Success for N.M. Minority Students Lies With Adults
Is demography destiny?
If so, say some experts, states with growing Hispanic populations seem doomed to fail, weighed down with ineffective school systems and abysmal test scores.
One academic recently predicted states like New Mexico will become the “Appalachia of the 21st Century.” He based his prediction on well-known statistics concerning the dropout and low achievement scores of Hispanic students. Nationwide, Hispanics drop out of high school at appalling rates. When they do graduate, they have achievement test scores roughly equivalent on average to eighth grade Anglo students.
How about it New Mexico: Are you going to accept this fate for your children and your state?
States can overcome this challenge. How do we know? Florida.
Startling statistics show that with abundant school choice and systemic education reform, Florida’s Hispanic students already eclipse the average academic performance of many states.
Tackling education reform in Florida is a tougher nut to crack than in Massachusetts or New Hampshire. Low-income students make up almost half of the K-12 student body, with a “majority minority” ethnic mix. Florida spends below the national average on per student funding.
Former Gov. Jeb Bush pushed through an education reform strategy of accountability from both the top down (state testing) and bottom up (parental choice) in 1999. Bush’s A+ Plan emphasized standards for the schools and transparency for parents.
Florida grades the performance of schools A, B, C, D or F and rewards success and creates consequences for prolonged failure. Once provided truth in advertising, communities rallied to the aid of their students, donating thousands of hours of volunteer tutoring for students. Failing schools faced consequences for prolonged failure, including school vouchers for their students.
Bush’s parental choice in schooling plan also included the creation of the nation’s largest school voucher program — the McKay Scholarship Program — for students with disabilities and the Step Up for Students tax credit for economically disadvantaged children.
Today, more than 820 Florida private schools educate almost 19,000 children with disabilities through the McKay program. A similar number of low-income children are benefiting from Step Up for Students. Florida also has a vigorous and growing charter school program, with more than 375 charter schools educating more than 100,000 students.
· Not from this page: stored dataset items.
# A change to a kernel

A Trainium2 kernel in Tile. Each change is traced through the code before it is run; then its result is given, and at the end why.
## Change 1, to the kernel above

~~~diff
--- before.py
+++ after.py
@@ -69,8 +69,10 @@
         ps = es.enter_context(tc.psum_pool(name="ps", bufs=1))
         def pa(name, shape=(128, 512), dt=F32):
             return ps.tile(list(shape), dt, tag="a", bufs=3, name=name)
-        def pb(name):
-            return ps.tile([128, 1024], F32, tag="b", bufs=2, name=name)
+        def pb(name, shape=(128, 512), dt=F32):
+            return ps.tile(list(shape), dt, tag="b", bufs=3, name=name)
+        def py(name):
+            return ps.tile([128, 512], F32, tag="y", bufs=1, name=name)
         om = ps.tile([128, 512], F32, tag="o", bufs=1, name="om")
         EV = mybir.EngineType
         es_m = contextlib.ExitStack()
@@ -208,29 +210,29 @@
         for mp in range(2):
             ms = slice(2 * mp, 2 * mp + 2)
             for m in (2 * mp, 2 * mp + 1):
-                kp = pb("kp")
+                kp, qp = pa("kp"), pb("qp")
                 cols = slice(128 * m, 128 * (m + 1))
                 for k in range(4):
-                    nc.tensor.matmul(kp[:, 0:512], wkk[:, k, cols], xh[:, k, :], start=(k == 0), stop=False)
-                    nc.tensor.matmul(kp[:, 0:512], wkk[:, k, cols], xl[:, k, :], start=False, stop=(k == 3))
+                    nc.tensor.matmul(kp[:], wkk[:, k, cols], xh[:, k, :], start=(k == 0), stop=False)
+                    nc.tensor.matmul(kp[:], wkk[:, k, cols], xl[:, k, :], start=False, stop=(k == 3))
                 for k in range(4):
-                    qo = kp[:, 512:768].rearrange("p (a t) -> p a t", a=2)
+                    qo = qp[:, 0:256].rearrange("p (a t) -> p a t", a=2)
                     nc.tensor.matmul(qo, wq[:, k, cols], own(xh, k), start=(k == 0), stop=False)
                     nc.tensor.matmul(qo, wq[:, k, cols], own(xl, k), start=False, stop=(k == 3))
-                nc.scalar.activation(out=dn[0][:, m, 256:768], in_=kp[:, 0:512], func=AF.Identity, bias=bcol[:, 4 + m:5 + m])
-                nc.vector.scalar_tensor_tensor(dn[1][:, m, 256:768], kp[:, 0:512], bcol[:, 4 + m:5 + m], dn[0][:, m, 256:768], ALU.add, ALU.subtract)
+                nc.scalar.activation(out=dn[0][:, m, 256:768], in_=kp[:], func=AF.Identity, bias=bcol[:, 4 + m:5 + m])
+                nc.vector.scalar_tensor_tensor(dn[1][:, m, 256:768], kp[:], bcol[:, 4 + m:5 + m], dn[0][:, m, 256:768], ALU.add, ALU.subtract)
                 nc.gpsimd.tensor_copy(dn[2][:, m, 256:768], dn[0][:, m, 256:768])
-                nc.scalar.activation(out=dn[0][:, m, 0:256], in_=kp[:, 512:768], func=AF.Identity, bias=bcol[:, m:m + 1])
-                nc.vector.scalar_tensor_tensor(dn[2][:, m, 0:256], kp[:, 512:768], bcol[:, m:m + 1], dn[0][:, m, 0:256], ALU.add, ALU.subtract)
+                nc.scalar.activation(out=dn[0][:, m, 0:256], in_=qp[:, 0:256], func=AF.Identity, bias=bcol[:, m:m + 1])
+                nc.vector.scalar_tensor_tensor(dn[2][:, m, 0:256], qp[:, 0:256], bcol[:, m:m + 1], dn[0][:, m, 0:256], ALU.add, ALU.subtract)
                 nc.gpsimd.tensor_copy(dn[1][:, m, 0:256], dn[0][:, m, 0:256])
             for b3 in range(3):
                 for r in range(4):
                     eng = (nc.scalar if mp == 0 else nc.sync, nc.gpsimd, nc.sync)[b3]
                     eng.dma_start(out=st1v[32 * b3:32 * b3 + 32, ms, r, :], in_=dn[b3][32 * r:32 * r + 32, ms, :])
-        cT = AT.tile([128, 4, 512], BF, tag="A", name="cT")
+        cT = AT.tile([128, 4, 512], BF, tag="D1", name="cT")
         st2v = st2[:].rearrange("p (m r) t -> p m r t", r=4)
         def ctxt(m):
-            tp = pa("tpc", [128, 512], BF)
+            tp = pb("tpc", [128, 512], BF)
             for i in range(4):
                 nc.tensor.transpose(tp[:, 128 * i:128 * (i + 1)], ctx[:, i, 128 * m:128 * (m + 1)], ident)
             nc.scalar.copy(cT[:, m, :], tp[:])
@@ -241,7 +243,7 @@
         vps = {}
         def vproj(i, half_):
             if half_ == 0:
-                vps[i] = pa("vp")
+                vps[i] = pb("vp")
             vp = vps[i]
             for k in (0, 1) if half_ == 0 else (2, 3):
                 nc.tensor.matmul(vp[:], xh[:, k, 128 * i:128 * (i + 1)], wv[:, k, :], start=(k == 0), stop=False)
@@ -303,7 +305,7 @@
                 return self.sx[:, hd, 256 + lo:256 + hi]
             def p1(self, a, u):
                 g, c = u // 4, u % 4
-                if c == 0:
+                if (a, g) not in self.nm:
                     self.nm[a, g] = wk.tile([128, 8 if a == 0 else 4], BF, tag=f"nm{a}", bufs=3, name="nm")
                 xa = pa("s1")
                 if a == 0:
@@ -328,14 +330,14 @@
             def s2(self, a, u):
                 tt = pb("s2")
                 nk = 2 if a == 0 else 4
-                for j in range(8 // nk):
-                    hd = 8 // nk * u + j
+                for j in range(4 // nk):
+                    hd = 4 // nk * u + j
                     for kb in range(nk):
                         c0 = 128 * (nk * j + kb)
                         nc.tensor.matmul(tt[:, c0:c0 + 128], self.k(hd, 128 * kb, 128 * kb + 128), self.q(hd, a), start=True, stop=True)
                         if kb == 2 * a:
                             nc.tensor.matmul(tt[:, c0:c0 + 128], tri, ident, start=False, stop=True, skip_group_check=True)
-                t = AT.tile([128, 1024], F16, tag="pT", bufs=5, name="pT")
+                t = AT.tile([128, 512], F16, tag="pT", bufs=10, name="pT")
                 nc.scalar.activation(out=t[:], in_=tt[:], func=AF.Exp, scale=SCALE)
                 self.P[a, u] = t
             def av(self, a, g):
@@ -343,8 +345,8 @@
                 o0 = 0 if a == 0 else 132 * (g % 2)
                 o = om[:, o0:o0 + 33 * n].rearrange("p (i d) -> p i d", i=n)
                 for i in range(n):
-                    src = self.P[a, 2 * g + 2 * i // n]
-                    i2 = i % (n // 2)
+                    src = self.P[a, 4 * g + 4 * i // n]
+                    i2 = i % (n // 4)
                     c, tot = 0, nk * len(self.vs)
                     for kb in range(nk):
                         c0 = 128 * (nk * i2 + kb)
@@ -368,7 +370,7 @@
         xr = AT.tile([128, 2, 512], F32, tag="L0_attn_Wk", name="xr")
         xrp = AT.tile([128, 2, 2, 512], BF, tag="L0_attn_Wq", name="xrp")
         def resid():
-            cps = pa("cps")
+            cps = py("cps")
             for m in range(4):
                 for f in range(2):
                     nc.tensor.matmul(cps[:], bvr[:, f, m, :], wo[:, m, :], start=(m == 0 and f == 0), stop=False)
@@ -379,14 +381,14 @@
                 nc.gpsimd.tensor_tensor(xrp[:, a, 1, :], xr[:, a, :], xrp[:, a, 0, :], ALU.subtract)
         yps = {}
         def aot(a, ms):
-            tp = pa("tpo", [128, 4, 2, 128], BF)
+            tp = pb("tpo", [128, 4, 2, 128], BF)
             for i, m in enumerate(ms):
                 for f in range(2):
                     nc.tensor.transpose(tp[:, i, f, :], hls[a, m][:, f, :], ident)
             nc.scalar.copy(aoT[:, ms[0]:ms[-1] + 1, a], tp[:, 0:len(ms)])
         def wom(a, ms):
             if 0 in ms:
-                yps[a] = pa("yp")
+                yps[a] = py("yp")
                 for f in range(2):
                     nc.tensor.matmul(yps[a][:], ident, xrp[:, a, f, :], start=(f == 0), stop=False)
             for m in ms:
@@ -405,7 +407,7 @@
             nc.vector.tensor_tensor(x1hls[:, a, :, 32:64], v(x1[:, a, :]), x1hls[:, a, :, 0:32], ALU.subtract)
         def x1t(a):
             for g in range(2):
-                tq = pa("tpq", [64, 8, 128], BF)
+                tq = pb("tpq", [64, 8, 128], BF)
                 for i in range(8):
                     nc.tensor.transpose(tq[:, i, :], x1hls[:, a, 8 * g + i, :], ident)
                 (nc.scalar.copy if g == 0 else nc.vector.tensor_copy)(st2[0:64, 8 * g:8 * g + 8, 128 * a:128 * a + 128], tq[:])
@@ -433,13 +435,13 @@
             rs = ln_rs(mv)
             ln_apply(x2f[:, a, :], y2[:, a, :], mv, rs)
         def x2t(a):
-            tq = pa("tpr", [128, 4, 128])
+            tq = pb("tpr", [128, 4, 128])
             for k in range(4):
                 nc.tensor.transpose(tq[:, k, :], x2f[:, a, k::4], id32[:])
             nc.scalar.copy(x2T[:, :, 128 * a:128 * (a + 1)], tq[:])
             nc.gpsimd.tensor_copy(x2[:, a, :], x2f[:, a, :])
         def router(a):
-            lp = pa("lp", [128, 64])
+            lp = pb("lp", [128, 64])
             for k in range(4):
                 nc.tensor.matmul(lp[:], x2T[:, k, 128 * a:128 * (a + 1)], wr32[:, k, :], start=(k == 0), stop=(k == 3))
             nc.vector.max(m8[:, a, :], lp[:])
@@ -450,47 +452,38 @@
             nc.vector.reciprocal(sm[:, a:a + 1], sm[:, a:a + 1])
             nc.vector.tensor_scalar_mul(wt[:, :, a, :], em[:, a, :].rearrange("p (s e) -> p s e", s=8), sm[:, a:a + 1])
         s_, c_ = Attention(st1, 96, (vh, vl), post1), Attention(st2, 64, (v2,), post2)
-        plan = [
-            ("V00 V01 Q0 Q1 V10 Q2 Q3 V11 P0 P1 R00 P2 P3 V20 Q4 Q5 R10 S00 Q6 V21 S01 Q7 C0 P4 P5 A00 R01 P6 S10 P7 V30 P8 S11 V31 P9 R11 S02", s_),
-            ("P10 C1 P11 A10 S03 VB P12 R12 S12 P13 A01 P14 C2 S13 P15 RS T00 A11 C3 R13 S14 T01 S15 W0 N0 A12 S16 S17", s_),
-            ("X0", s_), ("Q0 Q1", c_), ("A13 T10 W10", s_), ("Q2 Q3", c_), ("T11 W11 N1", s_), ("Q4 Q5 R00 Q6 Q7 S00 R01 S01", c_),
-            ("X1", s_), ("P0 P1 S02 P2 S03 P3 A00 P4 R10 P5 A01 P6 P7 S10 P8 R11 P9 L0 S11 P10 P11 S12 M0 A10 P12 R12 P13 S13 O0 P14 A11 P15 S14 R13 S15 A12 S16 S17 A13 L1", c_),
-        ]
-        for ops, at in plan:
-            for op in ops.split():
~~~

So what does Florida have to show for this tough mixture of high-stakes testing and parental choice? The best source of data to answer this question comes from the National Assessment of Education Progress. The NAEP tests representative samples of students in every state on a variety of subjects and is the nation’s most reliable and respected source of K-12 testing data.
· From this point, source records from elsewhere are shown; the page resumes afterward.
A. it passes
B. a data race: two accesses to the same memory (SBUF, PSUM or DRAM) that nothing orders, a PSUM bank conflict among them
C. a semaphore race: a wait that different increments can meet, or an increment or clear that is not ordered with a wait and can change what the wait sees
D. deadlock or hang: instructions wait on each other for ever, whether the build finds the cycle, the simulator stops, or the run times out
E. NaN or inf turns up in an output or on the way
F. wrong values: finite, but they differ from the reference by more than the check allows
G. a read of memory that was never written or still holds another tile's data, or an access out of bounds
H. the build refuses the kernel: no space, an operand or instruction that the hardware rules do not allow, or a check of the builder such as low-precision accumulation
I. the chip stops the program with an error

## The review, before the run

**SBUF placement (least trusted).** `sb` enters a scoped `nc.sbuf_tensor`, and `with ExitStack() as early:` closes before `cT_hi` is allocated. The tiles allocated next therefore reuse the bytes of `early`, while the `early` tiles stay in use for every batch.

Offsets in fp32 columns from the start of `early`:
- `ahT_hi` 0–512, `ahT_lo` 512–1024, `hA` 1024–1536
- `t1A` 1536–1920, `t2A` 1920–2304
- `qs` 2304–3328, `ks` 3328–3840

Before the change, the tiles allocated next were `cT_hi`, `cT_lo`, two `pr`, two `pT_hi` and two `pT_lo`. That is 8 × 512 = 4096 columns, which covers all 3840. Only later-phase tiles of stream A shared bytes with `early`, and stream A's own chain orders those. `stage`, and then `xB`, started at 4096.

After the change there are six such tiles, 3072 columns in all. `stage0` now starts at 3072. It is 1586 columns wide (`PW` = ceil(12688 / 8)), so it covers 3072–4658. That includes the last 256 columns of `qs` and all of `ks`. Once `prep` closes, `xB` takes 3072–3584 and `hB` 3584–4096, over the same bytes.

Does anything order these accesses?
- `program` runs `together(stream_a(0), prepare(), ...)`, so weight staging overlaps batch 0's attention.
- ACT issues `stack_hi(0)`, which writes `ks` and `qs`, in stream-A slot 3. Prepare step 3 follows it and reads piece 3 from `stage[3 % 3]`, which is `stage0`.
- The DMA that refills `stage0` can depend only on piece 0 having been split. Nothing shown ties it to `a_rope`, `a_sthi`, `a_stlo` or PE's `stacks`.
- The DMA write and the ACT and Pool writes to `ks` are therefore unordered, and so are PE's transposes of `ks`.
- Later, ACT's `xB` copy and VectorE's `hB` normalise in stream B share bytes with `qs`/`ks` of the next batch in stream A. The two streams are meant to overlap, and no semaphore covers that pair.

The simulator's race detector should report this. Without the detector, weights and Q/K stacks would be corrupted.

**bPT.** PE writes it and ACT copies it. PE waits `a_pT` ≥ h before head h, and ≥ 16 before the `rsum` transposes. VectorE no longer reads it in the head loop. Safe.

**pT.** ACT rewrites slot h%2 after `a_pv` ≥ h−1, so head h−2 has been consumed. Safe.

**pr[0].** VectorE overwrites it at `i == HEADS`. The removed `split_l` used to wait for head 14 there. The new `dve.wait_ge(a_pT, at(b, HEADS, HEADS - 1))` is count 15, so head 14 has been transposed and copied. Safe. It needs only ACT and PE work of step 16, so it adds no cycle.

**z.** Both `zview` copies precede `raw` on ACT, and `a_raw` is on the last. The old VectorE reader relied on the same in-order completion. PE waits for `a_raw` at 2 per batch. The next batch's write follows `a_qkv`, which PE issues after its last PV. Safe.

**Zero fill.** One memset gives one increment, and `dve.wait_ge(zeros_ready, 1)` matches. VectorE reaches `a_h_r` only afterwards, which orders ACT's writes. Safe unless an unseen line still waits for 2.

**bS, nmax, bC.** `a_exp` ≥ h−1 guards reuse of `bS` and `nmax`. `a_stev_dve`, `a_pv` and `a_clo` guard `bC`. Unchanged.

Researchers focus heavily on fourth-grade reading scores as a bellwether for future academic performance. Children who do not learn to read in the early grades almost never recover academically.
In 1998, a stunning 47 percent of Florida fourth-graders scored “below basic” on the NAEP reading test, meaning they were functionally illiterate. By 2009, 73 percent of Florida’s fourth-graders scored basic or above — a remarkable improvement in a short period.
Best of all, improvements among Hispanic and African-American students helped to drive the overall results. Florida’s Hispanic students now have the second-highest reading scores in the nation; and African-Americans score fourth highest when compared to their peers. Both groups have a great deal of momentum on their side.
The average Florida Hispanic student score on NAEP reading tests (conducted in English mind you) is now higher than or ties the overall average scores of all students in 31 different states — including predominantly Anglo states such as Iowa, Minnesota and Washington. Florida’s African Americans outscored or tied eight statewide averages for all students.
Florida’s reforms have been so successful that the Miami-Dade County Public School District, 91 percent of whose students are either Hispanic or African American, outscores the statewide reading average for Oregon — a highly Anglo and relatively wealthy state. What worked in Miami can work in Albuquerque.
Demography need not become destiny in New Mexico or anywhere else. Education improvement is not about the kids. The kids, even the poor and minority kids can learn. The roadblocks to improvement are with us adults, not with the kids. If New Mexicans decide that they want something better for their children, they can achieve it. If they reject the fate of becoming an educational and economic backwater, others already have departed from this path.
Fortune favors the bold, and New Mexicans can secure a brighter future if their adults have the wisdom and courage to embrace it.
Matthew Ladner is an adjunct fellow with New Mexico’s Rio Grande Foundation.